# [Data supplied]
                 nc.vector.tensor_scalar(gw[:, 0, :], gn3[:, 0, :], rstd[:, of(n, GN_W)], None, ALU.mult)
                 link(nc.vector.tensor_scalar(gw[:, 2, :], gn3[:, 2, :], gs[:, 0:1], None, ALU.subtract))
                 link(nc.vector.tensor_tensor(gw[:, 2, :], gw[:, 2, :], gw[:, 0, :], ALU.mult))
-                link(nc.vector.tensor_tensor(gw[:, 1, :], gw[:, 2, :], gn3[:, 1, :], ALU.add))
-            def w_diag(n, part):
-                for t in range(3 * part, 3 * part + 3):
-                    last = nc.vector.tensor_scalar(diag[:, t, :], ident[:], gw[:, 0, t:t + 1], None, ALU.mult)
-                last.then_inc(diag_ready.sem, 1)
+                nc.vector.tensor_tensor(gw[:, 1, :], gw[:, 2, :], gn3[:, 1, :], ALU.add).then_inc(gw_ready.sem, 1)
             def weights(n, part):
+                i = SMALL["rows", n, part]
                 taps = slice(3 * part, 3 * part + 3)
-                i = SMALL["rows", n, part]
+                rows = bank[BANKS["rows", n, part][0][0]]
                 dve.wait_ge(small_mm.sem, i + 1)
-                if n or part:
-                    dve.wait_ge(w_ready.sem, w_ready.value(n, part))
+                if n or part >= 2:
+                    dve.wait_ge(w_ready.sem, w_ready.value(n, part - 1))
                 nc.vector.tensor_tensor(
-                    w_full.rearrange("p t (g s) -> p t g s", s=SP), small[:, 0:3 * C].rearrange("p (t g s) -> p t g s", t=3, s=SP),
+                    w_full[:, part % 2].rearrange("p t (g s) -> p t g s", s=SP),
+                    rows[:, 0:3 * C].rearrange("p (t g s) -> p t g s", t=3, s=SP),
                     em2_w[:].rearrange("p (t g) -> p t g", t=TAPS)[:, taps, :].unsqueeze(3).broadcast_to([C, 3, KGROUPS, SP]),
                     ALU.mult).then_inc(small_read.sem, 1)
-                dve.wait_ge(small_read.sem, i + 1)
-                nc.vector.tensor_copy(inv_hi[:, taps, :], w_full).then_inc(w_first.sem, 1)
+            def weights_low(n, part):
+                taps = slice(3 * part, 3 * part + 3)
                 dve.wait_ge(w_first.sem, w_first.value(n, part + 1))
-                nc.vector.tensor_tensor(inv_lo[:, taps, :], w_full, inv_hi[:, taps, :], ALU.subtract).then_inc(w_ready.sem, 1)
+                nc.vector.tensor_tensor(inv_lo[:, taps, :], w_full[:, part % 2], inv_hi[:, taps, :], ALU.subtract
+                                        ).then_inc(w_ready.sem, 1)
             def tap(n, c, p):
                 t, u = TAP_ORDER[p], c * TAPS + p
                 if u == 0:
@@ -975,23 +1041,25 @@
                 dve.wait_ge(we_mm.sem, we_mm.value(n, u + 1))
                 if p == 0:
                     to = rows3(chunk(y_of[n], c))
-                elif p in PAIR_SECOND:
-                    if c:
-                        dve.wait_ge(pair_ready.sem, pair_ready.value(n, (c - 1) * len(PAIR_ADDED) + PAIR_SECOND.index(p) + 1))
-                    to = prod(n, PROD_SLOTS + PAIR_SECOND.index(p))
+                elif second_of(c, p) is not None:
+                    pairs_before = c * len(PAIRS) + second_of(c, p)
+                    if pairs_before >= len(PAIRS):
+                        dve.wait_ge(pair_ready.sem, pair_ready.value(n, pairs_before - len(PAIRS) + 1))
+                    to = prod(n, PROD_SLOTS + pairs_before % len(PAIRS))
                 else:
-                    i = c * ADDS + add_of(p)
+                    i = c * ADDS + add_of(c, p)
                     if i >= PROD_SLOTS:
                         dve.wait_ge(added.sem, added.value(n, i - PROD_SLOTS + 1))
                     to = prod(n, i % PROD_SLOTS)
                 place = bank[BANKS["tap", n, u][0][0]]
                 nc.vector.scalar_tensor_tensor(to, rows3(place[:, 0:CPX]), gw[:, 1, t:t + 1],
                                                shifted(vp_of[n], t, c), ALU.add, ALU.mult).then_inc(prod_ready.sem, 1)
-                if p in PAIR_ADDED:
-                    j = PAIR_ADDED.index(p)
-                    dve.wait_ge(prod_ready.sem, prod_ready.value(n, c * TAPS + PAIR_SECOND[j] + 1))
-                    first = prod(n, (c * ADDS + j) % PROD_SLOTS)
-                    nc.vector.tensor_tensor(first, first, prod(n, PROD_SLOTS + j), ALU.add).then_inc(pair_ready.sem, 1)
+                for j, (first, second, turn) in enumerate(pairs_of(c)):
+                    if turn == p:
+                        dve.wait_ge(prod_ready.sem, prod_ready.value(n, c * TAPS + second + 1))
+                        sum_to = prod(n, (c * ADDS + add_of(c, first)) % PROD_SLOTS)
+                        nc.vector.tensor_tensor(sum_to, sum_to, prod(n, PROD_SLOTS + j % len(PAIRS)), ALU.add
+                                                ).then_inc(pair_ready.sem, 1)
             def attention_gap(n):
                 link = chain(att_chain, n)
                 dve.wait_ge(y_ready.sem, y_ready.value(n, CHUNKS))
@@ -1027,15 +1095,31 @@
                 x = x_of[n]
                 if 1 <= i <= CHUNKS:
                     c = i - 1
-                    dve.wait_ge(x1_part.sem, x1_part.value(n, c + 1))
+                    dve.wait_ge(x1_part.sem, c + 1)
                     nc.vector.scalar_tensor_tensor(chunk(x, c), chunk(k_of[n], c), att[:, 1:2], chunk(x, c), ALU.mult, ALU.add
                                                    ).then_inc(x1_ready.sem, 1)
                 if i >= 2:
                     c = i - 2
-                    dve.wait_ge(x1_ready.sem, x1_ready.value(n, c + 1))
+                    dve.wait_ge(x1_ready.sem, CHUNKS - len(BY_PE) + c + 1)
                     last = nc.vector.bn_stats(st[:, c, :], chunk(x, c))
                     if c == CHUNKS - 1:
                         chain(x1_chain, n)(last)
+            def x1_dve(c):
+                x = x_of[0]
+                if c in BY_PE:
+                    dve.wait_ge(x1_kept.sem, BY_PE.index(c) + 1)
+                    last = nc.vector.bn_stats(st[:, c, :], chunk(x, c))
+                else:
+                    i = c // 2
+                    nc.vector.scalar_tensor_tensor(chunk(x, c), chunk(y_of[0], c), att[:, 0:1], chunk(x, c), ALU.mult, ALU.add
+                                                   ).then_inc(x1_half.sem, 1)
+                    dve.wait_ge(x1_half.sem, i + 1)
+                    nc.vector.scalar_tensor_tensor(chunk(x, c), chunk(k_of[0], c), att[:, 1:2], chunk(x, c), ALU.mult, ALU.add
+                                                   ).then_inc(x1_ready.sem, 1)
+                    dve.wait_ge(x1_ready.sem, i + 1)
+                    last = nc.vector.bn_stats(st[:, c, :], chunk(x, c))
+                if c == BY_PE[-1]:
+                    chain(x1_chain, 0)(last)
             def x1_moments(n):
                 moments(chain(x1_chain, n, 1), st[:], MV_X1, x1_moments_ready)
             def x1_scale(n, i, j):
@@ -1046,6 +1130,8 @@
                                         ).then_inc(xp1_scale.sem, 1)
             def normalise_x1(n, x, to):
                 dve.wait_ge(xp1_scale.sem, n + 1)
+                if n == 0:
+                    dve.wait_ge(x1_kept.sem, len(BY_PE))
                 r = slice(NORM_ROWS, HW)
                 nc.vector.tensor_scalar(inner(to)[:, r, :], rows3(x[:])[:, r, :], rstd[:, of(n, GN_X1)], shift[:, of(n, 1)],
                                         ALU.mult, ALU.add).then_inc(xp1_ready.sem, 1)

==

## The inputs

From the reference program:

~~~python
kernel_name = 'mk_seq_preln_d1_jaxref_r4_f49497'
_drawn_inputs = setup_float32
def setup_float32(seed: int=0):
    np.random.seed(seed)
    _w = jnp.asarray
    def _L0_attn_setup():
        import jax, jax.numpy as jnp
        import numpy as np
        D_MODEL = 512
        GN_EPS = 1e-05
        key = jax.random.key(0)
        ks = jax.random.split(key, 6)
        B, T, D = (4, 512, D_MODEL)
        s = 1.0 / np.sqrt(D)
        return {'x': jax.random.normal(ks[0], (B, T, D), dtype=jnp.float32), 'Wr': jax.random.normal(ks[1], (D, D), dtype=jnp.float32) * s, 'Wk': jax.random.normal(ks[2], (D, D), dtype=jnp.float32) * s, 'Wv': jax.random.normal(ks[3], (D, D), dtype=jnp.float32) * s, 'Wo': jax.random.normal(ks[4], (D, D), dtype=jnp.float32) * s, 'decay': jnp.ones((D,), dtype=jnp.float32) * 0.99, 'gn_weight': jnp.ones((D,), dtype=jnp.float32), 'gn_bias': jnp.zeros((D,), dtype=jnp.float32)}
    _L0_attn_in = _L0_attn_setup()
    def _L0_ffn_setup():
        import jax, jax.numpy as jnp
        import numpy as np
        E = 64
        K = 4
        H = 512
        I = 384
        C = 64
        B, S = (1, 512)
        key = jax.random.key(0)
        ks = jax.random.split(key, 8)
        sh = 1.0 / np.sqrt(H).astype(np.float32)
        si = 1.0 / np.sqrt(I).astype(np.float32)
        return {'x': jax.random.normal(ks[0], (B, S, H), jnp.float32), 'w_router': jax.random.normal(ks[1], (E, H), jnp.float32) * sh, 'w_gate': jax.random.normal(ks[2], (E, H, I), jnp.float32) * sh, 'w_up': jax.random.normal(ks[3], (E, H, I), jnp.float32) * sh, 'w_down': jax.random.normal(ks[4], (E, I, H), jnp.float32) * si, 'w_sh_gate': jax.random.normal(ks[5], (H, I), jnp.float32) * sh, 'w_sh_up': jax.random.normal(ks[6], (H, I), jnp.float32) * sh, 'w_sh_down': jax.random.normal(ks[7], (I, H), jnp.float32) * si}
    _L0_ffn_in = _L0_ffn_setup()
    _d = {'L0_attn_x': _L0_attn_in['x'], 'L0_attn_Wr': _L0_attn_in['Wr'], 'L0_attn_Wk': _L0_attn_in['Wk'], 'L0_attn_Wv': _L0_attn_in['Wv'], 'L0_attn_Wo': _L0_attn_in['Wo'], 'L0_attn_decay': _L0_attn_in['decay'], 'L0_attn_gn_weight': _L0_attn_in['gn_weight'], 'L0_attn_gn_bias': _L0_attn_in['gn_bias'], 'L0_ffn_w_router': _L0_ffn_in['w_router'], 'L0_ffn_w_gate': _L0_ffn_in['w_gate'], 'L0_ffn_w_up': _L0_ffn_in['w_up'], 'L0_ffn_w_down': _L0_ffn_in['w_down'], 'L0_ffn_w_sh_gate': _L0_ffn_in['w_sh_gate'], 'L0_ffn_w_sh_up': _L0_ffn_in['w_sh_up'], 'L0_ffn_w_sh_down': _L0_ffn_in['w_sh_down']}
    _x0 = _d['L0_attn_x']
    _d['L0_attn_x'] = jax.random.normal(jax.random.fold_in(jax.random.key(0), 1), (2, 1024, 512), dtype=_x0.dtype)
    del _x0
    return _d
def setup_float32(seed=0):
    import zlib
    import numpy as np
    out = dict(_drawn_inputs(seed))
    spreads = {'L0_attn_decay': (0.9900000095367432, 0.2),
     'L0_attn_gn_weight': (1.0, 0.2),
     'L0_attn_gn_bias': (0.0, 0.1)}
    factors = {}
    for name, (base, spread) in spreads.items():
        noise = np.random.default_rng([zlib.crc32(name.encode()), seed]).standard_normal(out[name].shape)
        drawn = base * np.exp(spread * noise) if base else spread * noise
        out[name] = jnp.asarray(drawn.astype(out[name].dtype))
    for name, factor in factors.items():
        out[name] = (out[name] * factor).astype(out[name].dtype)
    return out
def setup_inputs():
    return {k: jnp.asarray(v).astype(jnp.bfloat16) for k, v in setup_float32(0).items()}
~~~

# [Task instructions]
Retype, exactly and in full, the lines above from the one containing "ALU.add, ALU.mult).then_inc(prod_ready.sem, 1)" through the one containing "j = PAIR_ADDED.index(p)".

# [Solution to the exercise]
                                                shifted(vp_of[n], t, c), ALU.add, ALU.mult).then_inc(prod_ready.sem, 1)
-                if p in PAIR_ADDED:
-                    j = PAIR_ADDED.index(p)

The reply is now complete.